The revival comes at a time when the entire religious-political landscape is changing shape. A new generation of evangelical leaders is rejecting old labels; now an alliance of religious activists that runs from the crunchy left across to the National Association of Evangelicals has called for action to address global warming, citing the biblical imperative of caring for creation. Mainline, evangelical and Roman Catholic organizations have united to push for immigration reform. The possibility that there is common ground to be colonized by those willing to look for it offers a tantalizing prospect of alliances to come, but only if Democrats can overcome concerns within their party. "One-third gets it," says a Democratic values pioneer, talking about the rank and file. "A second third understands that this can help us win. And another third is positively terrified."

EVANGELICALS IN MOTION

THE DEMOCRATS' COURTSHIP OF RELIGIOUS voters exploits a rare Republican predicament: disillusioned with Bush's stewardship and serial scandals, many religious conservatives see a field in which their preferred candidates can't win, and those who can win include, for now, a politically elastic Mormon; the twice-divorced, pro-choice, gay-friendly former New York City mayor; and a maverick who called conservative religious leaders "agents of intolerance" the last time he ran. "I think that this emerging change in mind-set, at least within significant segments of the Democratic Party, could pay tremendous dividends if the Republicans are foolish enough to nominate Rudy Giuliani," says Richard Land, the Southern Baptist Convention's political guru. While a Mitt Romney nomination might suppress evangelical turnout, he says, as long as there is a basic difference over abortion, socially conservative voters will pick the pro-life candidate. "But if you take the abortion issue off the table," Land predicts, "then a lot of these other issues get oxygen they aren't getting now, such as the environment and social justice and racial reconciliation, all of which Evangelicals care about."

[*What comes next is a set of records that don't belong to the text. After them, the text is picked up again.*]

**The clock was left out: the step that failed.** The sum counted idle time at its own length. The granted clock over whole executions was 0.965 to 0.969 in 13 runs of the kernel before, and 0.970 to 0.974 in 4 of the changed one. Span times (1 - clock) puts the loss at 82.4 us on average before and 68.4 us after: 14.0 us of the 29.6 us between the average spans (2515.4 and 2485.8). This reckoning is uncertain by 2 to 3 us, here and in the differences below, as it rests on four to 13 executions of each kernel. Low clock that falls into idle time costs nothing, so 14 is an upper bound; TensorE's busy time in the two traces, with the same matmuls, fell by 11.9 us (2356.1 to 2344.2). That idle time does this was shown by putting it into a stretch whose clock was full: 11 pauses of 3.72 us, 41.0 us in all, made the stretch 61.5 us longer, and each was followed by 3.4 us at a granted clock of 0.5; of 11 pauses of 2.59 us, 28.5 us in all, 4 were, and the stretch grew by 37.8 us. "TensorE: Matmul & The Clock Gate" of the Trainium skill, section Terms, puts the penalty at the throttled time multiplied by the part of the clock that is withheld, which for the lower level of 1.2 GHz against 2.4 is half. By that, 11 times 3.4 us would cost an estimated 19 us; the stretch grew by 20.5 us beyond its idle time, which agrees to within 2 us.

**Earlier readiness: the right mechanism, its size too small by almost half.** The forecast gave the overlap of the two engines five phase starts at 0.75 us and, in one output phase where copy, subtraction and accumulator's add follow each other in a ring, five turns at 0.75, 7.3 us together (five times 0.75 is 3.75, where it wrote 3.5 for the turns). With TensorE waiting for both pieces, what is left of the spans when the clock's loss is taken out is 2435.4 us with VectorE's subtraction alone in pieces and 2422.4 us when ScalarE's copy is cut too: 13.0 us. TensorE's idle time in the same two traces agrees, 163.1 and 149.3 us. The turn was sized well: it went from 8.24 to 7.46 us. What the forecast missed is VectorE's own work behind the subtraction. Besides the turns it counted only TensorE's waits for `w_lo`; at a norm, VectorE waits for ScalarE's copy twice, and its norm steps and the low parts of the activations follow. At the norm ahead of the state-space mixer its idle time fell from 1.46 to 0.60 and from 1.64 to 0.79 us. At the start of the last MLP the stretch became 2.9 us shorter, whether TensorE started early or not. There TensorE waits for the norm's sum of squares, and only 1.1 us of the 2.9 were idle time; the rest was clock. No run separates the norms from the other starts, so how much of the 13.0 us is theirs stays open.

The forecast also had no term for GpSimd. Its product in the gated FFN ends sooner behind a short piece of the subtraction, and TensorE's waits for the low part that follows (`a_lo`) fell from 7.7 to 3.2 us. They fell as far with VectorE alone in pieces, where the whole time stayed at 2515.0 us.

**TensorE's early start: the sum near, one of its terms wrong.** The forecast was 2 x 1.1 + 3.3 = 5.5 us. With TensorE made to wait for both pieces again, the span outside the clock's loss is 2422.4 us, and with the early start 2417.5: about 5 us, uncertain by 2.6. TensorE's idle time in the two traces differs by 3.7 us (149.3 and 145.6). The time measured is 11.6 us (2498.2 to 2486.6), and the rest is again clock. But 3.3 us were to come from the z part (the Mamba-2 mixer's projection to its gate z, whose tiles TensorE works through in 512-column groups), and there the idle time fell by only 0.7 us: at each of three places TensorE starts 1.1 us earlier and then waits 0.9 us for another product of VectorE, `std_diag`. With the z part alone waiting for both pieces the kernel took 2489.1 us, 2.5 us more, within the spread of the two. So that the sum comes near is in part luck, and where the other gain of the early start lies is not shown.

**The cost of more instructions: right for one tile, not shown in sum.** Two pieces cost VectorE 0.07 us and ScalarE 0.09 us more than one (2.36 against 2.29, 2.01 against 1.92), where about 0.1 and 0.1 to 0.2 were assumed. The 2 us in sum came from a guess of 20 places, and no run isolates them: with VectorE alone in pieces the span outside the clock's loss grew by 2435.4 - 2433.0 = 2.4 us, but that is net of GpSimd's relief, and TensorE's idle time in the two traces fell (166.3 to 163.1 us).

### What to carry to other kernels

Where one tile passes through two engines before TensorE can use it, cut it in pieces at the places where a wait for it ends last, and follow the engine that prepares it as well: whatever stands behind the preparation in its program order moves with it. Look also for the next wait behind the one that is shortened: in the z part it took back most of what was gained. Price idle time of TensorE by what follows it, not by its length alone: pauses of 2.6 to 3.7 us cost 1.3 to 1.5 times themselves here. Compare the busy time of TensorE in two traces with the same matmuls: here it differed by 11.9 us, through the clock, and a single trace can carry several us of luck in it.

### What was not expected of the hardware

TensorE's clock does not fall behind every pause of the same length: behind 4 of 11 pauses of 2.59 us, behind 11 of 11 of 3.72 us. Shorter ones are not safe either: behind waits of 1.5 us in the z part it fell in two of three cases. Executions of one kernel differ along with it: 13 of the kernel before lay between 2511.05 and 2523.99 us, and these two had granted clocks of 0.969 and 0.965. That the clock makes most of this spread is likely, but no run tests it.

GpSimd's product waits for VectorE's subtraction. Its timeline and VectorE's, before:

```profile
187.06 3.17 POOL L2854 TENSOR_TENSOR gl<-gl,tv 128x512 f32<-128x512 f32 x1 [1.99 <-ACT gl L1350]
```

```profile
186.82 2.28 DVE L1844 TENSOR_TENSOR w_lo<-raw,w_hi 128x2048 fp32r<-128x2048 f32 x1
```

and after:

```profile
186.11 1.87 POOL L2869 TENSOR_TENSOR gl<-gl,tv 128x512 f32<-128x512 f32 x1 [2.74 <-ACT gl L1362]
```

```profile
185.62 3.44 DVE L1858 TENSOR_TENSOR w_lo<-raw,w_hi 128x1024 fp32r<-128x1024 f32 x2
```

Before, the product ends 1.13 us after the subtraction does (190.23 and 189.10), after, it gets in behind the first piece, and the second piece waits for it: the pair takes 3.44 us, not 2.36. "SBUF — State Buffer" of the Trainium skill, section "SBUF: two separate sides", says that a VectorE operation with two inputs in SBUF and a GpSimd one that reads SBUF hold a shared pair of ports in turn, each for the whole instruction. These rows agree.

The best handicapper of the religious vote is political scientist John C. Green, senior fellow at the Pew Forum on Religion and Public Life, who has studied the voting habits of the country's 55 million Evangelicals. The most conservative white Protestants, he says, are all but off-limits to the Democrats. But then there are more than 22 million voters he calls "freestyle Evangelicals," worried about not only their eternal souls but also their kids' schools, their car's fuel efficiency and the crisis in Darfur. In the past, those voters may have leaned Republican in part because the GOP has been far smarter about presenting itself as friendly to people of faith while painting the Democrats as a bunch of sneering, secular coastal élites.

But the Republican lock on Evangelicals may be breaking. The percentage of white Evangelicals who self-identify as Republicans has declined from roughly 50% in 2004 to about 44% this past February, according to Green. Now the number is closer to 40% as more Evangelicals choose to label themselves independents. "There is a loosening of the Republican coalition, particularly among people under 30," Green says, "but it is not yet a movement toward the Democrats. It is a small but real change."